VRを教育分野に活用することのメリットは主に次の5つが考えられます。
- 能動的学習による高い学習効果
- 場所に依存しない
- 高い再現性
- ゲーム感覚の体験によるモチベーション維持
- 現実に近いシミュレーションにより即時対応力が身につく
一方で、デメリットとして初期費用のコストの高さが挙げられます。
次に、具体的な活用事例を紹介していきます。
活用例1:英会話
英会話学習にVRを用いることで、現実に近いシチュエーションを何度も繰り返し練習することができ、高い学習効果が見込めます。さらに、アバターを用いて学習することで、恥ずかしがらず発音や言い回しの練習ができるといったメリットもあります。
Smart Tutor
PlusOne社が開発するSmart Tutorは、AIとVRシステムを掛け合わせたVRトレーニングシステムです。
VR空間内でプレゼンテーションの実践的な練習が可能で、また、AIにより生徒のスピーチを発音や流暢さ、スピーチのペース、態度など7項目の評価指標でリアルタイムに分析することで、スピーチの内容を客観的にスコアで測ることができます。
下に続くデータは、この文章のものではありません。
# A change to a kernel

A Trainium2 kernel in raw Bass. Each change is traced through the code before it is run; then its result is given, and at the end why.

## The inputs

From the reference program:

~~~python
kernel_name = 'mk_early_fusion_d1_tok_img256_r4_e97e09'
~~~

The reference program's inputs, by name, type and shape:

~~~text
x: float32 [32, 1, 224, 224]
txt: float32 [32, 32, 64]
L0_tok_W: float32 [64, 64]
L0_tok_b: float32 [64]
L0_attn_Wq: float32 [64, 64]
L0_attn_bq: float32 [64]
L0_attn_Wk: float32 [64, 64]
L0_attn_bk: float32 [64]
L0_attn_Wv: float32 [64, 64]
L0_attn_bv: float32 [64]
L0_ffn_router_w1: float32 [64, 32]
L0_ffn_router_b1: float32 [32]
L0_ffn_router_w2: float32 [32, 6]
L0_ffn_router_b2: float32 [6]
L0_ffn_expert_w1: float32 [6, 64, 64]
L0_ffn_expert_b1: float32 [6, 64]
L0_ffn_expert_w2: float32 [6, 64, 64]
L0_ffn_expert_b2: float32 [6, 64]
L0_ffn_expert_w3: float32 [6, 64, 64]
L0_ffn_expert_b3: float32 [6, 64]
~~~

「TORAIZ(トライズ)」や「スパルタ英会話」など、既に多くの英会話教室で導入されており、また、VR空間内でのシナリオを作成できるツール「WebTool」も提供しており、英会話スクールは独自コンテンツをVRコンテンツに変換し、各生徒へ提供することが可能です。
サービス内では、AIを搭載したヒューマンホログラム「Holosapiens」がVR空間内で、英会話のレクチャーを行ってくれます。
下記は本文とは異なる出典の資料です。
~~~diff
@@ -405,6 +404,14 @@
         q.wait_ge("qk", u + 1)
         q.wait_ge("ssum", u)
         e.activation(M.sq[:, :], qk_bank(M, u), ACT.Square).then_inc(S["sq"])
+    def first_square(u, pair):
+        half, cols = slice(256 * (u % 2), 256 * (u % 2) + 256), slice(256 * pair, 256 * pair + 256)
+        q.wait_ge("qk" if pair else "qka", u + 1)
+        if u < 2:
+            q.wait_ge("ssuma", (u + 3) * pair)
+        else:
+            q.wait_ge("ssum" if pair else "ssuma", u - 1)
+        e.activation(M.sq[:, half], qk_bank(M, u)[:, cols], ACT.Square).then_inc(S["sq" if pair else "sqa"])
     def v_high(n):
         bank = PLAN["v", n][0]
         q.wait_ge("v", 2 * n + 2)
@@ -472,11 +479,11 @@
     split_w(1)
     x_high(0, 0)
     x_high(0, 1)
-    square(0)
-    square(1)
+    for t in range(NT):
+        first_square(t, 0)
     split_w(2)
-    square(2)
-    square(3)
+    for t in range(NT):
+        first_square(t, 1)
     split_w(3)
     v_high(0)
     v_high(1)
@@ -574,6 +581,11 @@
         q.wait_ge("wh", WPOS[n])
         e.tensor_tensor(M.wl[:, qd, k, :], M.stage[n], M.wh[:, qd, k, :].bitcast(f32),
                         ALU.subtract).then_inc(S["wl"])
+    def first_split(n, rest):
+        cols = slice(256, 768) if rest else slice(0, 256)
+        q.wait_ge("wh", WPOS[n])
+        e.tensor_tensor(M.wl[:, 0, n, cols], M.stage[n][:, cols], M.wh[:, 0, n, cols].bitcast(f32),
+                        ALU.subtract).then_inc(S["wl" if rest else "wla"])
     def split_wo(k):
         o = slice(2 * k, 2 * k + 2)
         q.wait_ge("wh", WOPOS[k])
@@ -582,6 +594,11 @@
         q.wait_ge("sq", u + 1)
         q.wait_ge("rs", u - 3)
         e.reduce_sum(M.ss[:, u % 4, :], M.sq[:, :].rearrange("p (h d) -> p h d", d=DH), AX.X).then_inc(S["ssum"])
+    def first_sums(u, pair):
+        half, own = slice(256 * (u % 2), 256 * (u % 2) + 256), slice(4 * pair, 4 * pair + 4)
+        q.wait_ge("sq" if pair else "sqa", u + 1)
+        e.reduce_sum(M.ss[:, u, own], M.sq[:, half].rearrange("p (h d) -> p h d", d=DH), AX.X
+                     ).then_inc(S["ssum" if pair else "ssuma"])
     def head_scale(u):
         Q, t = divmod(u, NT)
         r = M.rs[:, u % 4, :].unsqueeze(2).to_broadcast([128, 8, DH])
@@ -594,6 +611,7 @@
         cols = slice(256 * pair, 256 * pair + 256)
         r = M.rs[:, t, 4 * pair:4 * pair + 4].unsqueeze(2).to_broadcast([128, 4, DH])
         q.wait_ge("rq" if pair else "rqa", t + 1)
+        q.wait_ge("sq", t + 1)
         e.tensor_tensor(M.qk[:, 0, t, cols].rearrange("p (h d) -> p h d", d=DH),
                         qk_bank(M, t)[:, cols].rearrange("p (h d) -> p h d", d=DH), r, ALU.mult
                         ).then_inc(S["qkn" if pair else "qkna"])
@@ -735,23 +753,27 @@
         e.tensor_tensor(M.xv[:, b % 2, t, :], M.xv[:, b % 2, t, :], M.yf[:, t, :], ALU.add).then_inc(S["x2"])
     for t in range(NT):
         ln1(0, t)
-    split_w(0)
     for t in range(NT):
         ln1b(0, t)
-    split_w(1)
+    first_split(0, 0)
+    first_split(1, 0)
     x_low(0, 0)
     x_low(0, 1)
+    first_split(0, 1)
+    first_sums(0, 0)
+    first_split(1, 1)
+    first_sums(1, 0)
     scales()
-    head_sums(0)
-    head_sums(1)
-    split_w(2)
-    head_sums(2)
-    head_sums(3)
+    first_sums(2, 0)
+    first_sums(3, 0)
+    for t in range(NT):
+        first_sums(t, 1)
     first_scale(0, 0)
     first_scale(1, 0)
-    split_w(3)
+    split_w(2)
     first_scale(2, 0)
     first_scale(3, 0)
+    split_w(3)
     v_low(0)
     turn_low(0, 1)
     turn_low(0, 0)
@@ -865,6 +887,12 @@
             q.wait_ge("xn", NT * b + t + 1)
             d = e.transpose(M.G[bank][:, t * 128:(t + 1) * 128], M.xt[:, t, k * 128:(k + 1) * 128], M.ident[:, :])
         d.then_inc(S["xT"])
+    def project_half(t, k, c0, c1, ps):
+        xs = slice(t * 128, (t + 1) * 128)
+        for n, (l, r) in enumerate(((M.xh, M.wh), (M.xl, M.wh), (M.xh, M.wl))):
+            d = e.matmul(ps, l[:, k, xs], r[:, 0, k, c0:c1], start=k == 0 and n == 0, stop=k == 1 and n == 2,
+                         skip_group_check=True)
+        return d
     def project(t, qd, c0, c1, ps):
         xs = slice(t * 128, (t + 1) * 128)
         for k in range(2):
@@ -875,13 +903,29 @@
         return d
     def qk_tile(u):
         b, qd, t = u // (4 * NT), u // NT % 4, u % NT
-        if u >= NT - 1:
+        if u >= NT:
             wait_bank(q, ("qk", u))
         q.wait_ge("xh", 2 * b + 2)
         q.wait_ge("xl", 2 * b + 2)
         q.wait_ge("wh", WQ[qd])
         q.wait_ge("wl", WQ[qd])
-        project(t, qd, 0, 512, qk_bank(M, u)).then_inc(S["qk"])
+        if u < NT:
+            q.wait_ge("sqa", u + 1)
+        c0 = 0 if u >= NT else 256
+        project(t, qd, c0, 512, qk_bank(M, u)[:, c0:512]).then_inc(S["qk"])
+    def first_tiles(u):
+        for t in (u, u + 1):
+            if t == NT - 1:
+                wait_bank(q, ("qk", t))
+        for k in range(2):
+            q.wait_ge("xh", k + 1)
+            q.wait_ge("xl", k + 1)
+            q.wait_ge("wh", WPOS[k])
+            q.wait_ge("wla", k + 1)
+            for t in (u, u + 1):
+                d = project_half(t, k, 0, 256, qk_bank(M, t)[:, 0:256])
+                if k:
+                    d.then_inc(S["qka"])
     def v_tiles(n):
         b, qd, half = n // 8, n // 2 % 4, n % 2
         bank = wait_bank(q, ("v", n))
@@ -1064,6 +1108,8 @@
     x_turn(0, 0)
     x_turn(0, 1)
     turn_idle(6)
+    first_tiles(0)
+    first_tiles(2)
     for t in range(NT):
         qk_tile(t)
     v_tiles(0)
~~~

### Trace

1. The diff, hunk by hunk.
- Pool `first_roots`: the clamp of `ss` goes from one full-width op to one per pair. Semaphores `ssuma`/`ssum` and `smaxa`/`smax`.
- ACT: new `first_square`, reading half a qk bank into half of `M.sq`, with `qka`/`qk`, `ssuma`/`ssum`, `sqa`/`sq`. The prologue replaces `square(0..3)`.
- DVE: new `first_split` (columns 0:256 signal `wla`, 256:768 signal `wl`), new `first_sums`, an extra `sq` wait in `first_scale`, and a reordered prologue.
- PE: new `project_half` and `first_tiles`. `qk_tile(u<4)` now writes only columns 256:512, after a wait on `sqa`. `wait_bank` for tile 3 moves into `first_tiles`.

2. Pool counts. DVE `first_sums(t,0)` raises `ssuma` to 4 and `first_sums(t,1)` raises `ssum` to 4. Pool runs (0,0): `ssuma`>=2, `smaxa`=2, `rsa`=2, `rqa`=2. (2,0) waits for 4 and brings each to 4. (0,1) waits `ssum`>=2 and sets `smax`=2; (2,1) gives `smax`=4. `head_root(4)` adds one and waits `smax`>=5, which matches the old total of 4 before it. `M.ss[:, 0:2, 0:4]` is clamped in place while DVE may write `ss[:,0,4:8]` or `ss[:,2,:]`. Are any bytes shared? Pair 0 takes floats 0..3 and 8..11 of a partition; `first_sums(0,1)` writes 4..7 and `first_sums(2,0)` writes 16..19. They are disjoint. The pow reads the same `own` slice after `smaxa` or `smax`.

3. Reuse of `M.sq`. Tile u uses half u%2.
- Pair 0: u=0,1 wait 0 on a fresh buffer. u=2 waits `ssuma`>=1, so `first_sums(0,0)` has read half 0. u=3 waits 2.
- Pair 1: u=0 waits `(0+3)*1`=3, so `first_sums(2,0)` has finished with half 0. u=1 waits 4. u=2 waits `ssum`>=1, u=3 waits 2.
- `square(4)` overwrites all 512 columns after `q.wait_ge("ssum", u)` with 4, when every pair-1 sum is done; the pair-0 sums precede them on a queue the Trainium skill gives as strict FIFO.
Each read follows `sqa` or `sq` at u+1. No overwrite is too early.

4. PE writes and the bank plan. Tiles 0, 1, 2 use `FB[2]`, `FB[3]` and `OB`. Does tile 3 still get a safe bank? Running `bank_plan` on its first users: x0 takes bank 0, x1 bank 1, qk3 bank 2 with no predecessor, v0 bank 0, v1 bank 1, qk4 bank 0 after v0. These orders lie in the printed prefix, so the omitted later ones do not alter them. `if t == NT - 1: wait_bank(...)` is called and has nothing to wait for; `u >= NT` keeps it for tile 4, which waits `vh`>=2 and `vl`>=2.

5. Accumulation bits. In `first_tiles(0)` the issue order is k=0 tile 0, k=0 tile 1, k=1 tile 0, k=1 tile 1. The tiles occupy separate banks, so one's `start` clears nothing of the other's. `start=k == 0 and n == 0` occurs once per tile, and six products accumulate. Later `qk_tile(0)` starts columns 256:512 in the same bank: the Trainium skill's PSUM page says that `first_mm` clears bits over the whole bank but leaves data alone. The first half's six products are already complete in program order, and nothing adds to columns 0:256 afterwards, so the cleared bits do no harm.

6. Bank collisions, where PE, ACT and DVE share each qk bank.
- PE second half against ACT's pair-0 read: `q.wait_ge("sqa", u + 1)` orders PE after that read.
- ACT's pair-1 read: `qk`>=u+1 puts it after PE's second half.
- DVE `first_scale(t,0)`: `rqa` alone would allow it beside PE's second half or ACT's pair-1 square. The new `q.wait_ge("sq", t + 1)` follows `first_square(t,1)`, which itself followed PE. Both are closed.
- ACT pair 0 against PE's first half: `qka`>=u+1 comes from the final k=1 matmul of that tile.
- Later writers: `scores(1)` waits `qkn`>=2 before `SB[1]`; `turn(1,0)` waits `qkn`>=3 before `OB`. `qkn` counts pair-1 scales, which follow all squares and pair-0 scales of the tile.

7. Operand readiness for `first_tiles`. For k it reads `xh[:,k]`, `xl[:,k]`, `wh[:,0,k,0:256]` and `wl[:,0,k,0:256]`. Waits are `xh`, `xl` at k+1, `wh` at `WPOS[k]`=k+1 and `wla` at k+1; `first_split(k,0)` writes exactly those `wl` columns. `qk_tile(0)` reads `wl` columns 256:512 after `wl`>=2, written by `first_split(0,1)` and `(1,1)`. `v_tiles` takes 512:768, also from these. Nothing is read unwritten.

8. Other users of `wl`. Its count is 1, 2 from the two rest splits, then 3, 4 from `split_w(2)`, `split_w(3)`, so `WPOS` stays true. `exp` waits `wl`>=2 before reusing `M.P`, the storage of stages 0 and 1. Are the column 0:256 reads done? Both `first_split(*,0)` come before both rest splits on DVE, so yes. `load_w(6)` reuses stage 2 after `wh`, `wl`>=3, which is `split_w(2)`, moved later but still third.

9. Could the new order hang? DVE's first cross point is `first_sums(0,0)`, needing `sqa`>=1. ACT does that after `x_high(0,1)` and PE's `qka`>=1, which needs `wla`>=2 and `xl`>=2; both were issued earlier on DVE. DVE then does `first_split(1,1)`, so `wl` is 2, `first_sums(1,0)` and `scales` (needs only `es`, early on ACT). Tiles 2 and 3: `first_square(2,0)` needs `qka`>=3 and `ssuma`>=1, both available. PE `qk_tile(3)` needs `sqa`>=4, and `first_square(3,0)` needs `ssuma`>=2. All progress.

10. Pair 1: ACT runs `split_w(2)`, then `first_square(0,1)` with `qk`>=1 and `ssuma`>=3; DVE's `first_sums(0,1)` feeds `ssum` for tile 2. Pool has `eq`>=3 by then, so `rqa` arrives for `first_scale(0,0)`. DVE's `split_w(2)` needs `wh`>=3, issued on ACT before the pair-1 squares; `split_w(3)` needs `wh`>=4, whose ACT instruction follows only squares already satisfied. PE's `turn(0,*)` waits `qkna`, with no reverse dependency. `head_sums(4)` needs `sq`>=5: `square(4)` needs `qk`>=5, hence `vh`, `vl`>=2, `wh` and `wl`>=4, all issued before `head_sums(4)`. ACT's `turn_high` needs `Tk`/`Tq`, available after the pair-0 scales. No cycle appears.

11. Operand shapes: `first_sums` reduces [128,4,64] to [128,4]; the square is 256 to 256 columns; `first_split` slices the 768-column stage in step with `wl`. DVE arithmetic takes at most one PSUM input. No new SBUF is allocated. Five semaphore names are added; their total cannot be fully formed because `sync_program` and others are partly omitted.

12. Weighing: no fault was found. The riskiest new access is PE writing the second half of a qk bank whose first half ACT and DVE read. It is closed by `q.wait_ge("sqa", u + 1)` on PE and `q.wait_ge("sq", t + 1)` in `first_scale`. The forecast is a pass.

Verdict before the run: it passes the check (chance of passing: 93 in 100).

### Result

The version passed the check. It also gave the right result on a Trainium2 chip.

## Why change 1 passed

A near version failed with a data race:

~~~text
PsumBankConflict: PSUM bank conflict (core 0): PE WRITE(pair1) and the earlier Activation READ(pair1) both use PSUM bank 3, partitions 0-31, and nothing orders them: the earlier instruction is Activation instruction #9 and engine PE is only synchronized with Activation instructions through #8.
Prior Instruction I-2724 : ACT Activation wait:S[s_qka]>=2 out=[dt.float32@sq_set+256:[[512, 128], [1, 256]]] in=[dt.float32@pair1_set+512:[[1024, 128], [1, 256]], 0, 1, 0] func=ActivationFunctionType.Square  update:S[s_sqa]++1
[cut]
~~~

また、教師も「WebTool」上から生徒の練習状況や評価指標のトラッキングを行うことで、生徒の指導に生かすことができます。
PlusOne:https://www.plusone.space/
参照URL:https://jp.techcrunch.com/2018/05/23/developer-of-smart-tutor-fundraising/
活用例2:校外学習・社会科見学
Google Expedition
Google CardboardのようなVRキットを用いて世界中の観光地や名所を周ることができるサービスです。
教師がガイド役になり、生徒たちに説明をしながら、世界各地の名所の360°画像や3DCG画像を見ることが可能で、これにより、生徒たちは学校にいながら校外学習が可能になります。
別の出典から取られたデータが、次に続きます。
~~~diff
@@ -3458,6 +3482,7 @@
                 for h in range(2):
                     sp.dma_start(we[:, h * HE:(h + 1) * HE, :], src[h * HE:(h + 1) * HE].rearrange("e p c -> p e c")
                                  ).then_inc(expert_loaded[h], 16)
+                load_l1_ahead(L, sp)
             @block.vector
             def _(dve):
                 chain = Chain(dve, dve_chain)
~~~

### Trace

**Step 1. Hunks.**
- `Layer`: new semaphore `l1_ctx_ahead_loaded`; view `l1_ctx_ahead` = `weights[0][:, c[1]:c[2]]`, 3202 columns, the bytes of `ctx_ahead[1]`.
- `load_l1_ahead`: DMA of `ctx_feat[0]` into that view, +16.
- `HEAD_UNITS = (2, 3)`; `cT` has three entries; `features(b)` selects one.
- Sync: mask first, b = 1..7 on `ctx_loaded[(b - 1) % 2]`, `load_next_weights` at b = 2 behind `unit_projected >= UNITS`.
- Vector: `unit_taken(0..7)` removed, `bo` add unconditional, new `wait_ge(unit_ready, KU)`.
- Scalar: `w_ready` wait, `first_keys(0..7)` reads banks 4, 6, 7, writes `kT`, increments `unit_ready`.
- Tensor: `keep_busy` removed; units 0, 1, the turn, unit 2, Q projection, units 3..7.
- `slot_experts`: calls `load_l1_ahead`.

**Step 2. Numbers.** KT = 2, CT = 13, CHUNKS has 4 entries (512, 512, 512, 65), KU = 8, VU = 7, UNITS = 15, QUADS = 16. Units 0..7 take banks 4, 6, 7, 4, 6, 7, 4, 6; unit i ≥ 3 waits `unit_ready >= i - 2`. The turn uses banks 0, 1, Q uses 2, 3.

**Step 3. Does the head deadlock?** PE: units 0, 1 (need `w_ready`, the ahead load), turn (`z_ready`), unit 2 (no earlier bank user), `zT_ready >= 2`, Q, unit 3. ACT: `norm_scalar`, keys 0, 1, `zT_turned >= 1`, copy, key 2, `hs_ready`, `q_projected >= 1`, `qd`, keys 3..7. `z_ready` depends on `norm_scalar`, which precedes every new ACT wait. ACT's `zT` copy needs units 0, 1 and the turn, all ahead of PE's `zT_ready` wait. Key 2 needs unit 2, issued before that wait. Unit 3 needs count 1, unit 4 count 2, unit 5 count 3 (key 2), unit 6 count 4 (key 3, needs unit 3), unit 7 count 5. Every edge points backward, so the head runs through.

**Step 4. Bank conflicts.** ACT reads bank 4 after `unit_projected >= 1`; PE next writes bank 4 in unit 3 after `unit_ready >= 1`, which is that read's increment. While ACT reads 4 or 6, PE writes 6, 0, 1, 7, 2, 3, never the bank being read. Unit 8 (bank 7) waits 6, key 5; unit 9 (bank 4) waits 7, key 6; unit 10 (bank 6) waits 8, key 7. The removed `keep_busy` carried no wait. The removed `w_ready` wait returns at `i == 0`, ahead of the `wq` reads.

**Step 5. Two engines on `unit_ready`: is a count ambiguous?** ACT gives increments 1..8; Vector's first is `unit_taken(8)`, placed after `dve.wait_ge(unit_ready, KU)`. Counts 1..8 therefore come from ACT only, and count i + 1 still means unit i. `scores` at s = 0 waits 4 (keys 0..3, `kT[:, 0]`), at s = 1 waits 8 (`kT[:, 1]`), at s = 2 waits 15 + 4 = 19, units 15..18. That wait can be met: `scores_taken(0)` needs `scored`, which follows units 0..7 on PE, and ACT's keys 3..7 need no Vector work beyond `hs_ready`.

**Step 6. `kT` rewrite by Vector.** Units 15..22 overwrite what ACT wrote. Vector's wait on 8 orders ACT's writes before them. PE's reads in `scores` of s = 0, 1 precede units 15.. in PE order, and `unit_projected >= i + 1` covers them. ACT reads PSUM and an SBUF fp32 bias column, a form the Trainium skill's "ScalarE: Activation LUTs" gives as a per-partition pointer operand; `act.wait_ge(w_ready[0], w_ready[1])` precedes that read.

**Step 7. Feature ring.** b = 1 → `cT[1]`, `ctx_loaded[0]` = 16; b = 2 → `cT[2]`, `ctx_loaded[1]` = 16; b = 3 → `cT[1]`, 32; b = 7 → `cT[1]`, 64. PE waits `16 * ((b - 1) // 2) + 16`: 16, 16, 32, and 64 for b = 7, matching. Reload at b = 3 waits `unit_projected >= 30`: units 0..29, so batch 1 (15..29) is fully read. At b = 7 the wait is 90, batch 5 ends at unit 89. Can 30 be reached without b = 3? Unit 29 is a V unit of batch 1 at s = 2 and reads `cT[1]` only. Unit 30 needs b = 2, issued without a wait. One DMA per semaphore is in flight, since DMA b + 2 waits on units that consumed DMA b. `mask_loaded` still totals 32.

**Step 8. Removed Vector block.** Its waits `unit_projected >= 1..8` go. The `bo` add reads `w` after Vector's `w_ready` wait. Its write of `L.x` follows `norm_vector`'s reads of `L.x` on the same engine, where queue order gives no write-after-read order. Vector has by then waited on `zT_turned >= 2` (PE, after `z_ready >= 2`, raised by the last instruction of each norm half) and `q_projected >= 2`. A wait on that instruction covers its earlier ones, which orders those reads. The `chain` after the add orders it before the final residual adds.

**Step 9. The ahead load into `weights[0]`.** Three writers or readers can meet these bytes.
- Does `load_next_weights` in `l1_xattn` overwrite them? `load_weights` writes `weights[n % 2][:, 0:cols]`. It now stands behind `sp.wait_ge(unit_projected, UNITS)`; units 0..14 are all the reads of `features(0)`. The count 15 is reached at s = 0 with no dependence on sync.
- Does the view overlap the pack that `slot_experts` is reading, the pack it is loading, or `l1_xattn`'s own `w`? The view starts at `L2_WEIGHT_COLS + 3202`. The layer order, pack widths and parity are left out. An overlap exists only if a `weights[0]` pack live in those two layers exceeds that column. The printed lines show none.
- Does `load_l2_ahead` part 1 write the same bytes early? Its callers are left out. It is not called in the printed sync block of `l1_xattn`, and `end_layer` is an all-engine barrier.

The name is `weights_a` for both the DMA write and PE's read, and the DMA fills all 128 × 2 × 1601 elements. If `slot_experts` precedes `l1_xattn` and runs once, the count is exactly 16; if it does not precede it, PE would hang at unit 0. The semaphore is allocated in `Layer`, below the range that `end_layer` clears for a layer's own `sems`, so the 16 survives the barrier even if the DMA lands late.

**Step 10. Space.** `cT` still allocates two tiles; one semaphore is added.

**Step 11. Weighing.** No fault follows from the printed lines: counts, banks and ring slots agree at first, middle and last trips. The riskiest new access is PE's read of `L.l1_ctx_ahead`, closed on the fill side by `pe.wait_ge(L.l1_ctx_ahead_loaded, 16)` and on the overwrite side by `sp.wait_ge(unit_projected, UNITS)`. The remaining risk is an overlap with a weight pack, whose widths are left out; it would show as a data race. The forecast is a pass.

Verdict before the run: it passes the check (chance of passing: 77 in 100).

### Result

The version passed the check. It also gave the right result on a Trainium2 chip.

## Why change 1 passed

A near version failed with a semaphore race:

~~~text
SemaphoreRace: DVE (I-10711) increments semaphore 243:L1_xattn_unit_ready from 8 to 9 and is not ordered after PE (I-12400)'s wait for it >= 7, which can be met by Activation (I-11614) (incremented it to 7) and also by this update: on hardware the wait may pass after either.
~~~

アプリ内では、エベレスト山やルーブル美術館など、900以上のVR探索ツアー、100以上のAR探索ツアーが用意されています。
教室用のキットも用意されており、生徒数10人、20人、30人用の3種類あり、1つのキットに教師用と生徒用のデバイス、VRビューア、充電器、デバイス同士を接続するためのルーター1台が含まれています。
また、「ツアークリエーター」を利用すると、自身で撮影した360°画像やCardboardで撮影した写真、Web上のストリートビュー画像を用い、教師や生徒が独自の校外学習やVR探索ツアーを作成することができます。
Google Expedition :https://youtu.be/3MQ9yG_QfDA
サービスサイト:https://edu.google.com/intl/ja/products/vr-ar/expeditions/?modal_active=none
活用例3:学習教材コンテンツ
武蔵野大学付附属千代田高等学院
武蔵野大学付附属千代田高等学院では、授業にVRを導入した場合の学習効果を測るための実証実験として、ディスプレイ型のVRシステム「zSpace」を活用し、学生たちが「津波」をテーマに地震が発生するメカニズムを学びました。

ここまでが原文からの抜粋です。